You are my portion Lord.
I have said that I will keep your word.

It’s interesting to look at multiple translations of this. Many of these translations reflect ways in which my meditation was going even before I read them. Some are straightforward, such as the NRSV: “The LORD is my portion; / I promise to keep your words.”

Note that in Hebrew we don’t have a verb or anything to indicate person. The NRSV uses “The LORD is …” 3rd person singular, while I place the first part as addressed to God, matching the second line. As literally as possible, that first line reads “My portion YHWH.”

The Message reads:

Because you have satisfied me, God, I promise
to do everything you say.

Psalm 119:57 (TM)

Notice that Peterson also reads the first part of the verse as addressed to God. Further, notice how “I promise” is on the first line of the couplet. That is the division in my printed Hebrew text.

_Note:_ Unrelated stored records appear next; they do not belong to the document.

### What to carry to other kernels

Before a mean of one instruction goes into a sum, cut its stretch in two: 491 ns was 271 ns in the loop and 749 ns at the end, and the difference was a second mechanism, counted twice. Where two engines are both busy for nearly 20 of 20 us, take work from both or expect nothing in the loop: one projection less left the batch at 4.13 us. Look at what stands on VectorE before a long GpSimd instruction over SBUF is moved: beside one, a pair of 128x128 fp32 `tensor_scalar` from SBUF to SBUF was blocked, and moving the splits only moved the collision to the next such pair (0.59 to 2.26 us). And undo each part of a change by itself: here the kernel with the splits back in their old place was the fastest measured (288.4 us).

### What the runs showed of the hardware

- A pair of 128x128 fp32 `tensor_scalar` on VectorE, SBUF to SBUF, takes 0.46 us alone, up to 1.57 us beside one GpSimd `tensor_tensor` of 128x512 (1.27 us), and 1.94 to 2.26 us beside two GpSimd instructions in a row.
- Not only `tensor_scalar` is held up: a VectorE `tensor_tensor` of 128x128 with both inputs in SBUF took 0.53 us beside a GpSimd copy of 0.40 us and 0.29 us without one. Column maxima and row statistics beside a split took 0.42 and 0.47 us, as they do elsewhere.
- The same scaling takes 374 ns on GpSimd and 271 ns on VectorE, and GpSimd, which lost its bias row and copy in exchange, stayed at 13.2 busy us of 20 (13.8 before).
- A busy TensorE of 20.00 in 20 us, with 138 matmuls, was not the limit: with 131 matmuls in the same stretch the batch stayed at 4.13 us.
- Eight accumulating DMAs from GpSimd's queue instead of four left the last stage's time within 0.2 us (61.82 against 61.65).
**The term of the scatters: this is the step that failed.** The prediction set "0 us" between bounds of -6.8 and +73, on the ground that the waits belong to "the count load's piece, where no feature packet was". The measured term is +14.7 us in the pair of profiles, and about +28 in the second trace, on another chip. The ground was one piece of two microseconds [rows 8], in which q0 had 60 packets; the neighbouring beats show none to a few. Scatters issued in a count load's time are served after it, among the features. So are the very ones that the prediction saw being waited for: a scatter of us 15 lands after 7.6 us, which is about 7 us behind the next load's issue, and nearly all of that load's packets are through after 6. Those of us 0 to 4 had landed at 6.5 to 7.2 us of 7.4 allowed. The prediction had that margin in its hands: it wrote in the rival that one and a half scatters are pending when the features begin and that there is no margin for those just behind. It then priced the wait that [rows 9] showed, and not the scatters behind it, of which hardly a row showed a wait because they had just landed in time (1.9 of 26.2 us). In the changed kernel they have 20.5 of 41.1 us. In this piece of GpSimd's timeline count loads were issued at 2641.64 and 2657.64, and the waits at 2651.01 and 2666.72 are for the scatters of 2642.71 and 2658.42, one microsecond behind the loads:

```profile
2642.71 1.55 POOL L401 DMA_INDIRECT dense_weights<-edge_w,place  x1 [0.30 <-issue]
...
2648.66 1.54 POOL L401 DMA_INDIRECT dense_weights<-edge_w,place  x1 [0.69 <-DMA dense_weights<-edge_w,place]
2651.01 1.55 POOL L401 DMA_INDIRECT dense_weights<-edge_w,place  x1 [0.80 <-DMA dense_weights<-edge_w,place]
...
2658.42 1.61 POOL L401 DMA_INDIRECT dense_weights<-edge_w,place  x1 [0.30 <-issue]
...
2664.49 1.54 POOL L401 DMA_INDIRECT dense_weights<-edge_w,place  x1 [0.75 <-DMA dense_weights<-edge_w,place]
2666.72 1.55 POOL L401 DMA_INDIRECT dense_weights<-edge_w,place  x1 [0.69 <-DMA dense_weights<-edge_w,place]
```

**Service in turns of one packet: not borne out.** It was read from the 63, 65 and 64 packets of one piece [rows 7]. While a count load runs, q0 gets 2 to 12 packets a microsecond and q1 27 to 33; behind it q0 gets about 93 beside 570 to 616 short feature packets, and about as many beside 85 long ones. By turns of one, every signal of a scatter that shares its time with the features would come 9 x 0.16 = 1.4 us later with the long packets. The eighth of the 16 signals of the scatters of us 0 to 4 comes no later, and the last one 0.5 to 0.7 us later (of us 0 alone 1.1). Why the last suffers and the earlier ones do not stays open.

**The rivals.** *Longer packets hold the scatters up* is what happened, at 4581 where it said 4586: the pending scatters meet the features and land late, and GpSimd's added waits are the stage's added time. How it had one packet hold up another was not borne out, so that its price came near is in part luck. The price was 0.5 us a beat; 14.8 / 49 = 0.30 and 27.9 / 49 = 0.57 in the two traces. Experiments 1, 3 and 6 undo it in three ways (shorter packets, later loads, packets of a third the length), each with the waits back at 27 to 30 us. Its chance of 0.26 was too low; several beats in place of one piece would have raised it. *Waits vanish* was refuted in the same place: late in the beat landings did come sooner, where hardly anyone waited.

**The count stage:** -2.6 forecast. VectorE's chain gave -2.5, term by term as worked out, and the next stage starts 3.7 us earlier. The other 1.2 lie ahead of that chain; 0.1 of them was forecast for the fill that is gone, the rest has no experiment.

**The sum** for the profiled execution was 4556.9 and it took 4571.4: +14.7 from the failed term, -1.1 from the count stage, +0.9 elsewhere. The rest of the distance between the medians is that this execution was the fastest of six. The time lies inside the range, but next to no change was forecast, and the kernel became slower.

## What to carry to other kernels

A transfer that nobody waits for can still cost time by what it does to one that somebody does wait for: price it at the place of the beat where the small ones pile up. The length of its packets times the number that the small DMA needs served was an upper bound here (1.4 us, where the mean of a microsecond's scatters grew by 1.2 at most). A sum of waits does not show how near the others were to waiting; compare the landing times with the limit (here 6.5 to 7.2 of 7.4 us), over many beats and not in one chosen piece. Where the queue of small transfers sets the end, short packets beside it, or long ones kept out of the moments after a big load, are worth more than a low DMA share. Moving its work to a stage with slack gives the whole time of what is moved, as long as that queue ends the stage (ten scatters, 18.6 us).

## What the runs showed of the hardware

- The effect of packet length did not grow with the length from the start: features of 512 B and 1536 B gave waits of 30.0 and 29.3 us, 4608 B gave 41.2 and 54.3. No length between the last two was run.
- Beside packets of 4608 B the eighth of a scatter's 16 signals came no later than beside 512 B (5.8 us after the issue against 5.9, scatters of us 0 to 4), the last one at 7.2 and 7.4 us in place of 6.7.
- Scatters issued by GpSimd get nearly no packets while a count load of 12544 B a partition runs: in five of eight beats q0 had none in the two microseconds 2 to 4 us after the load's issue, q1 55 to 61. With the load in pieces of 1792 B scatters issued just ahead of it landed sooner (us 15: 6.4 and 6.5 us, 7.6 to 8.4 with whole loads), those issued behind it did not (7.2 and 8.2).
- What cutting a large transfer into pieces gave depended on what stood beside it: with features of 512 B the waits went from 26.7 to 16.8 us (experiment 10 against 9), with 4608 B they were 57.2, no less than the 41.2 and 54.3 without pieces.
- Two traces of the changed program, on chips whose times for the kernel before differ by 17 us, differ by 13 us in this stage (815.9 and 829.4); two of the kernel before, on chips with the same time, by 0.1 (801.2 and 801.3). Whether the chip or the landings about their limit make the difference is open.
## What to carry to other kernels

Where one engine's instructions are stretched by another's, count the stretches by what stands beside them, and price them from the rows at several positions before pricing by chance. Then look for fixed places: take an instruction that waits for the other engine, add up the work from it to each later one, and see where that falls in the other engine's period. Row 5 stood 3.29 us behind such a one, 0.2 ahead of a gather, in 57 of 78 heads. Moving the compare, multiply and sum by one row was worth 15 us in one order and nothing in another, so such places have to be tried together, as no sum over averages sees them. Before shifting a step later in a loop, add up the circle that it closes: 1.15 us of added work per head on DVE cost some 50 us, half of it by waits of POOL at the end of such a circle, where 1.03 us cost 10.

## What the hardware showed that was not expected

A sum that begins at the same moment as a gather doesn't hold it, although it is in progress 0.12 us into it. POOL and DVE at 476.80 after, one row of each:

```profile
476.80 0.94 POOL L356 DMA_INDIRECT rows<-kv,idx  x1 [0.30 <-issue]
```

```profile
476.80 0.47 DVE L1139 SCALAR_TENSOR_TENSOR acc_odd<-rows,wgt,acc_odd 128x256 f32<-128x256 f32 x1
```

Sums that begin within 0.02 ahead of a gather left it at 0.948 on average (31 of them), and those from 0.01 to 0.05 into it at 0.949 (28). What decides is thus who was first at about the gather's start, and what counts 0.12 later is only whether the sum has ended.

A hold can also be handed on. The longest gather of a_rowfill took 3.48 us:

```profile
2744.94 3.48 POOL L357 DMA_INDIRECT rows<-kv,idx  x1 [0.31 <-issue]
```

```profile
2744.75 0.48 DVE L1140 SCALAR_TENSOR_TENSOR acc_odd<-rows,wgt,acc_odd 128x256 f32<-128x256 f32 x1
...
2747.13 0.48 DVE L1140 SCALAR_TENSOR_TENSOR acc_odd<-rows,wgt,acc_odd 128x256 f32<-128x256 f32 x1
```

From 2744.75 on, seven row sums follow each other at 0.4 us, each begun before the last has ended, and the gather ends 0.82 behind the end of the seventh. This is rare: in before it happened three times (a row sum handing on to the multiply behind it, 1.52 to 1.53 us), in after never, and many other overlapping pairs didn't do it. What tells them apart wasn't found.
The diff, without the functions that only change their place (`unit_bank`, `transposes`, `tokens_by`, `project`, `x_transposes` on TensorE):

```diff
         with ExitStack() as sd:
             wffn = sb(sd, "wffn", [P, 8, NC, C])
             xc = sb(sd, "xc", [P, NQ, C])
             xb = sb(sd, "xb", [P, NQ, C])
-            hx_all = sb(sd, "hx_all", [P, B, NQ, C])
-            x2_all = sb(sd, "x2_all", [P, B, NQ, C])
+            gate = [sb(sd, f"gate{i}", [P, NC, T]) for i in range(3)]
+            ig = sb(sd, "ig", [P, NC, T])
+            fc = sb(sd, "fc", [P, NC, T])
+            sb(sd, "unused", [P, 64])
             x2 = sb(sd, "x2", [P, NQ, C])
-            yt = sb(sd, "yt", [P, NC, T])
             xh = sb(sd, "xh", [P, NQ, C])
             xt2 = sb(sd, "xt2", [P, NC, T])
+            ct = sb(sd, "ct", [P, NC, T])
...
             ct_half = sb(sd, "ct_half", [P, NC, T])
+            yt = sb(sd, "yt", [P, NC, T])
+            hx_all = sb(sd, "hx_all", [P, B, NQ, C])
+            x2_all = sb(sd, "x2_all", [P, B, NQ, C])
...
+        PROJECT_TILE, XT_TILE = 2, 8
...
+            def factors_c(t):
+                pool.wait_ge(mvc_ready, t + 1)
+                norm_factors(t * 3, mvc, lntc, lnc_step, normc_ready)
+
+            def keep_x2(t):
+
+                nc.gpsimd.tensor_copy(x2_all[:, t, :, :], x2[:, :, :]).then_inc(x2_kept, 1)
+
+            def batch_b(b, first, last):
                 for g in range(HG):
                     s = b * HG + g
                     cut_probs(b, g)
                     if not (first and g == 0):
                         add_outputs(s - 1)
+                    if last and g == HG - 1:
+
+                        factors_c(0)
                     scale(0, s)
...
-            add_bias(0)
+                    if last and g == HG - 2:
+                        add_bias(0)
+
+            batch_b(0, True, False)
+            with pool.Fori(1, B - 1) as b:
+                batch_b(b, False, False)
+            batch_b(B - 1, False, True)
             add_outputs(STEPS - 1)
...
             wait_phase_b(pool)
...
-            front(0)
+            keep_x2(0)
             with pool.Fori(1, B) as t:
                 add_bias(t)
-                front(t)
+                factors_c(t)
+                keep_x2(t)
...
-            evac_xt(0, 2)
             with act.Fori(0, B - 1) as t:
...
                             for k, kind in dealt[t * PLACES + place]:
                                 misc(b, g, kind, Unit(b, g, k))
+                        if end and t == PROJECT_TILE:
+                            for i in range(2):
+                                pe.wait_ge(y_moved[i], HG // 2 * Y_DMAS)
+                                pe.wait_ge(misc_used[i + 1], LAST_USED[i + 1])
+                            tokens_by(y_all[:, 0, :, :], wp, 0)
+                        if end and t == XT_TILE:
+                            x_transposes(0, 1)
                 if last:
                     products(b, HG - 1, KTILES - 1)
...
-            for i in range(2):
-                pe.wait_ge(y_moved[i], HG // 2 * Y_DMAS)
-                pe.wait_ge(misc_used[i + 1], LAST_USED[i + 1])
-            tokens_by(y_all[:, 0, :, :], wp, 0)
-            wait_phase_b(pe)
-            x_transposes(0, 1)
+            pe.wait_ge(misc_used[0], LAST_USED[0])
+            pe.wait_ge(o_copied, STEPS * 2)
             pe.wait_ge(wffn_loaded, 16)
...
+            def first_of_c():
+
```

I think it’s best to read the “I have said” or “I promise” with the second line.

Now this all gets a bit technical, though I’m skipping over a great deal. This is part of my process for meditation, hearing the words in different renderings. I’m first interested in what the Psalmist himself thought, but I see scripture as living, and as an element of God’s presence in the community of faith, I’m interested in how other readers have taken a particular text.

This was reemphasized to me in studying Leviticus from the commentary by Jacob Milgrom. (I’ll put display of some of is books at the end of this post as well.) Milgrom is a Jewish scholar, yet his study of a passage runs from the earliest prehistory of the text all the way through Christian interpreters over time. I had an inkling of this before reading Milgrom, but his thoroughness provided an example that led me much further than I might otherwise have gone.

As a spiritual activity, Bible study is a community activity. This is not to deny individual study. I have been individually studying even while I reference various translators and commentators. What I write here is molded by what I experience in the church and in the broader faith community. An isolated interpretation may be technically correct, but it is almost certainly dead.

When the Psalmist says God is his “portion” that evokes a couple of things. First, a portion of an inheritance or another division of possessions. Second, it evokes the contrasting statement of Deuteronomy 32:9, “For the LORD’s portion is his people.” In Christian thought I’d relate this to “Christ in me” and me “being in Christ.”

I call God my God. That doesn’t mean God is in my possession, but rather that there is a singular relationship there that God has created through a covenant and through that covenant God has made promises. It is one thing to try to control God, as we often do in prayer. We treat prayer as a sort of magic where if we say the right words, God is required to take a particular set of actions.

This differs, however, from simply expecting our God to be our God and to fulfill all those promises. I, in my community, relate to God through covenant.

And it is “in Christ” as someone deeply and permanently connected with God through covenant that I make any promise. “I will keep your word,” will be a boast if I am trying to do it on my own power to gain God’s favor. But when I say that in covenant, it connects with all God’s promises.

What promise might you have forgotten that you need to connect with today?